Rescuers search for over 20 girls from Texas camp as flooding death toll rises to 32

At least 32 people, including 14 children, are dead following torrential rains and flooding in Texas, Kerr County Sheriff Larry Leitha said at a Saturday news conference.
Leitha said that the sheriff's office is trying to figure out who some of the dead people are. Officials are still working to locate the 27 people still missing from Camp Mystic, he added.
The private Christian summer camp is nestled near the Guadalupe River, which surged suddenly on Friday amid relentless rainfall.
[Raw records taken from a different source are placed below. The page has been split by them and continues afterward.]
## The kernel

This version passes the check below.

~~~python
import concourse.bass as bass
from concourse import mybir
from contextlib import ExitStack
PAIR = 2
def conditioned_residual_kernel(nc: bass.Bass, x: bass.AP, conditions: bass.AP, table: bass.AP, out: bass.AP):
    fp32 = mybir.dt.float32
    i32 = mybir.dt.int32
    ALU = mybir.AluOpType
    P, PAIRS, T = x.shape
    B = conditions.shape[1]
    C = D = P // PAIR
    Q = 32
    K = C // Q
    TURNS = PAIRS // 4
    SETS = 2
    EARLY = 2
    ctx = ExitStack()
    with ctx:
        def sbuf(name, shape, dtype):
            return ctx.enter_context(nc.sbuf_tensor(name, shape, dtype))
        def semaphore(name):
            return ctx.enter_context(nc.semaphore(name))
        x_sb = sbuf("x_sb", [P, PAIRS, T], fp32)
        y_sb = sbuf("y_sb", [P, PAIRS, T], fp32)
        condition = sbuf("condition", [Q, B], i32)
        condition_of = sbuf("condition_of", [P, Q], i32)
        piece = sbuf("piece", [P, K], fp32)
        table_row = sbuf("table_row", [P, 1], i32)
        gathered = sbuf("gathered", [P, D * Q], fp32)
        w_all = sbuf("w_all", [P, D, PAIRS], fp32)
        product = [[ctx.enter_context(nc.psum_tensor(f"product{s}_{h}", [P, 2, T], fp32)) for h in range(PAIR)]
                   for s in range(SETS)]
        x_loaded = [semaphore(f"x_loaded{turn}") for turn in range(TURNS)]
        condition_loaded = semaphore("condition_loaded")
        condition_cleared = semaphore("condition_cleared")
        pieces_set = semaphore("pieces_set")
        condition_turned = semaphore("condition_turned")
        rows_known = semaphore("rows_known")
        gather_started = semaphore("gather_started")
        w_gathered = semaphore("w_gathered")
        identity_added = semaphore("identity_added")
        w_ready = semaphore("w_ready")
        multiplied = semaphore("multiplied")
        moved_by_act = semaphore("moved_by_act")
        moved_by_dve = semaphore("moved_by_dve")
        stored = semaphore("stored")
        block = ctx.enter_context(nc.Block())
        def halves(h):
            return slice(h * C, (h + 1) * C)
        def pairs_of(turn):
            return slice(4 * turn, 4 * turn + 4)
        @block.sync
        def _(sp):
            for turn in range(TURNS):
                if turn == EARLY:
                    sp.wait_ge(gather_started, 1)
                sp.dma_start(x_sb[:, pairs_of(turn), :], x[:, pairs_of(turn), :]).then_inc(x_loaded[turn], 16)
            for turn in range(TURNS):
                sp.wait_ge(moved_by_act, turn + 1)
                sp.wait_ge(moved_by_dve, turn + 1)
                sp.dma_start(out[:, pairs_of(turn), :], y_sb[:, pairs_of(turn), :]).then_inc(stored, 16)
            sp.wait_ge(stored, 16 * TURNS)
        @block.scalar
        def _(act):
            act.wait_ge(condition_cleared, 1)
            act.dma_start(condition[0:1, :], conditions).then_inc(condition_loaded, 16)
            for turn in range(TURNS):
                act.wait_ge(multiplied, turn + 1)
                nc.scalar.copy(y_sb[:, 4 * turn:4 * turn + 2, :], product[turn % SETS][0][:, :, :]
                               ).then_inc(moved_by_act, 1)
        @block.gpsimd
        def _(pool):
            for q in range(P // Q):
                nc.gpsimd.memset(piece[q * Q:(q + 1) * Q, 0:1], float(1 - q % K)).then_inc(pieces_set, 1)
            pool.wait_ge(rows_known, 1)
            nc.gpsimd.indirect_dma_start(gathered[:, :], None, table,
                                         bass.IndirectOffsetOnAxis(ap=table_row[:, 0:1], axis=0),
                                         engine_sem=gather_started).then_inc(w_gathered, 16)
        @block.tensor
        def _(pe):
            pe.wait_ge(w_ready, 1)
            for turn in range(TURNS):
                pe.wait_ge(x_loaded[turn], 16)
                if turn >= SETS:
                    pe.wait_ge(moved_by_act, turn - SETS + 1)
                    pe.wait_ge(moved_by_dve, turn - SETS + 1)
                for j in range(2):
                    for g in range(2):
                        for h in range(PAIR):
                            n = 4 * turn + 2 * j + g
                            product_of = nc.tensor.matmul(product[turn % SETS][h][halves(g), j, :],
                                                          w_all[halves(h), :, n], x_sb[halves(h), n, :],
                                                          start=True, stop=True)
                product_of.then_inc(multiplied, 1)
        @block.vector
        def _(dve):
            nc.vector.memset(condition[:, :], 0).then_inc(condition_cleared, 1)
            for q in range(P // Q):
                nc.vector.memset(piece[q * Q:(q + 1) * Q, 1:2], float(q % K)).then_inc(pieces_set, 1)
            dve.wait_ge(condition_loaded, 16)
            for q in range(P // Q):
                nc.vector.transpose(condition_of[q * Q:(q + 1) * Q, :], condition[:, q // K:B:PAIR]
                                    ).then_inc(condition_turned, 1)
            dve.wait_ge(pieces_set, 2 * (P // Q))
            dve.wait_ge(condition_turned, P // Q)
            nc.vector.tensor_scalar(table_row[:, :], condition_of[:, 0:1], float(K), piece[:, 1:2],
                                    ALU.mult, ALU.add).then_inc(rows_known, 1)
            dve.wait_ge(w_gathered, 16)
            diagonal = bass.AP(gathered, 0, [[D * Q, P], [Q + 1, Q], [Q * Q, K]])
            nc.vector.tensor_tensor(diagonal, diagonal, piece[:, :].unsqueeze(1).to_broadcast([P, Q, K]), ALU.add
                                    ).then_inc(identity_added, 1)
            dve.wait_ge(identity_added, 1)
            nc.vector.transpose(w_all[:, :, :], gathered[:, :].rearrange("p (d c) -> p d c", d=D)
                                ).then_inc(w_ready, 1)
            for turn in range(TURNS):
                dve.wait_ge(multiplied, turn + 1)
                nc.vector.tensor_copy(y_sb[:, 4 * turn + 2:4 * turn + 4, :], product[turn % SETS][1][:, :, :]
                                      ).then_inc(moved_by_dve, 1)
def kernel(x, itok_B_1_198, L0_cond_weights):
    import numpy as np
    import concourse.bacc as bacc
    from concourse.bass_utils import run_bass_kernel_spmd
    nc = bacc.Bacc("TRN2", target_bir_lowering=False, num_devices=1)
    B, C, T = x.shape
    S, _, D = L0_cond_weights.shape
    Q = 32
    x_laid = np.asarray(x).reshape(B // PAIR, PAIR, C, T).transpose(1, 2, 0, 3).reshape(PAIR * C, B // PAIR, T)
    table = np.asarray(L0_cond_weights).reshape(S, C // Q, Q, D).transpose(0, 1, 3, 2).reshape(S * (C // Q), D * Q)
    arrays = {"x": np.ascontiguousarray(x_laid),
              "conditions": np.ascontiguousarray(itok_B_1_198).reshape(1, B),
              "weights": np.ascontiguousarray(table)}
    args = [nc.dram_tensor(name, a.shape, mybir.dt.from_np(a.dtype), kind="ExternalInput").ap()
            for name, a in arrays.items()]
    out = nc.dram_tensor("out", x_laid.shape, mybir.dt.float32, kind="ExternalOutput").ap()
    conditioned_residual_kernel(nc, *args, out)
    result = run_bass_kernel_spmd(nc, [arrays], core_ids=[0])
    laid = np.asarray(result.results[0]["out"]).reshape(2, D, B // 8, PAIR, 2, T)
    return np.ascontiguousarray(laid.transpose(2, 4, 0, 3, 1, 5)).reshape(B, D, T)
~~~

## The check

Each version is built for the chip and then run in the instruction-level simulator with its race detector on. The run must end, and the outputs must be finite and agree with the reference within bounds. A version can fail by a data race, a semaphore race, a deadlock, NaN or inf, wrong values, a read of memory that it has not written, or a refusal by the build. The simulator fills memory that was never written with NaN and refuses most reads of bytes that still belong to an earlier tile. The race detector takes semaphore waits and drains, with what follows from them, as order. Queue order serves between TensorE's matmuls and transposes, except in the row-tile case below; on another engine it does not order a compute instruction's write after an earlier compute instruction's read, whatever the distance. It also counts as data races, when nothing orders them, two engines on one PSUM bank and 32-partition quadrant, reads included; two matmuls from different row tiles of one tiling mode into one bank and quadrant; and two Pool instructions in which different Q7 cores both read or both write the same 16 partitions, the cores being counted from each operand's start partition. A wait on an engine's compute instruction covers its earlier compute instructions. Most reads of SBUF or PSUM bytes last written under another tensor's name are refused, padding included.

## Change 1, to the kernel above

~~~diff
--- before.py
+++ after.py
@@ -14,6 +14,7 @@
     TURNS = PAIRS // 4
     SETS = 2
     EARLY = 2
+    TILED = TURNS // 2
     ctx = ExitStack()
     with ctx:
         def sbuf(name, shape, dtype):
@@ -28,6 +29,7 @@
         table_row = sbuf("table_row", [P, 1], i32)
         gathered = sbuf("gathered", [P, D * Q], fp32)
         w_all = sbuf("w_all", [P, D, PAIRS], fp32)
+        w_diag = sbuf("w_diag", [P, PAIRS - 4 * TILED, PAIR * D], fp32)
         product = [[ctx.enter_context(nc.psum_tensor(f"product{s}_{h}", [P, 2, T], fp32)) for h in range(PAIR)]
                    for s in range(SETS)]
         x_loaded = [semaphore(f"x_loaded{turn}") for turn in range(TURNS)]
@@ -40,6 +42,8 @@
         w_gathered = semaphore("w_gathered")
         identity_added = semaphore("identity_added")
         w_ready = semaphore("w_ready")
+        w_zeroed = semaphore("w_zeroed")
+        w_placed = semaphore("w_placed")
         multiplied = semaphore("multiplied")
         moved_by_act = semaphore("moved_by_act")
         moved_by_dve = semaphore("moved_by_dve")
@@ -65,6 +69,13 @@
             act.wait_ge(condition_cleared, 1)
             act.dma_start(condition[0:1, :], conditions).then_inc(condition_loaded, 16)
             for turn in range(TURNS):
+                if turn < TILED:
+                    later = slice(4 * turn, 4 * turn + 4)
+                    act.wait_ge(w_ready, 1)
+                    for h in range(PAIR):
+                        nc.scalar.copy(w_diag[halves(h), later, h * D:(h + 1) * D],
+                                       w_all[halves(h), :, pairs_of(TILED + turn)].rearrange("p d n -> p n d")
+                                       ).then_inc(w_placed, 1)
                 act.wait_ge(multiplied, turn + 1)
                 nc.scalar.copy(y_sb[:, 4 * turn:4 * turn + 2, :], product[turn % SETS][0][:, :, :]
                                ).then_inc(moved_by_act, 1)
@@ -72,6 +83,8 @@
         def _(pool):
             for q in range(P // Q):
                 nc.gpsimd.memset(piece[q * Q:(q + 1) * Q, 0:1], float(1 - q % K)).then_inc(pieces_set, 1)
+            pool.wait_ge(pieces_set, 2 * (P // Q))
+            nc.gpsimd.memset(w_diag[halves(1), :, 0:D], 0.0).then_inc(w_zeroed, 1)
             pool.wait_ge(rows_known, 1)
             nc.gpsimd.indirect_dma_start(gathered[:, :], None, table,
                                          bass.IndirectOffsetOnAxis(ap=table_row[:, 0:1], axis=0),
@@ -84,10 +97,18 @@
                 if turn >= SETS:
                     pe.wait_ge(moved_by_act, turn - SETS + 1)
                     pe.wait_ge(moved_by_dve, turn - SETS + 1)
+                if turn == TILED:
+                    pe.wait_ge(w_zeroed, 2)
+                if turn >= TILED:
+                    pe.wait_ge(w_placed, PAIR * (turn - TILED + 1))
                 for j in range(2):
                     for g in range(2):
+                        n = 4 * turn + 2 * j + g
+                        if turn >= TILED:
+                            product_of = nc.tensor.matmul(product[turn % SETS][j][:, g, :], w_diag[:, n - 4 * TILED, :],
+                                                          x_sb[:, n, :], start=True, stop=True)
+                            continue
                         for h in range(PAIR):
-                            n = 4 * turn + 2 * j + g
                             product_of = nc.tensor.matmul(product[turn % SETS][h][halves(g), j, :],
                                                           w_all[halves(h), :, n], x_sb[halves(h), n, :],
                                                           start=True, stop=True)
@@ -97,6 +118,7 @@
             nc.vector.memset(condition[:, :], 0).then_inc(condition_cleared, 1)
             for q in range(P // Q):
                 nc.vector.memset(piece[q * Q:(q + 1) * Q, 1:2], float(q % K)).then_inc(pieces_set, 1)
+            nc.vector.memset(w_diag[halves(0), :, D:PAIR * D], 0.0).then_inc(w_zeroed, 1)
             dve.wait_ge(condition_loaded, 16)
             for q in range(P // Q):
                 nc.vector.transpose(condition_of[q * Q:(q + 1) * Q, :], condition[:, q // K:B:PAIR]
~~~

Officials indicated earlier that everyone at the other 18 or so sites along the river has been found.
On Saturday afternoon, officials indicated that search operations will keep going until everyone who is missing is discovered.
Several girls who are reported missing were in the low-lying cabins on the “Flats,” where junior and intermediate campers live, less than 500 feet from the river bank. Senior campers stay in the nine cabins farther from the river, in a section of the camp called “Senior Hill.”
About 750 girls were attending the camp this week, Lt. Gov. Dan Patrick of Texas said at a news conference Friday.
Camp Mystic has been run by the same family over generations since the 1930s, and some of its buildings have been standing since the 1920s. The camp brochure says that the cottages are made of local stone.
About five miles downstream where the two forks of the river converge, the water rose to at least 29 feet on Friday morning, the second-greatest height on record and the highest since the deadly 1987 flood. Ten feet is the start of the flood stage.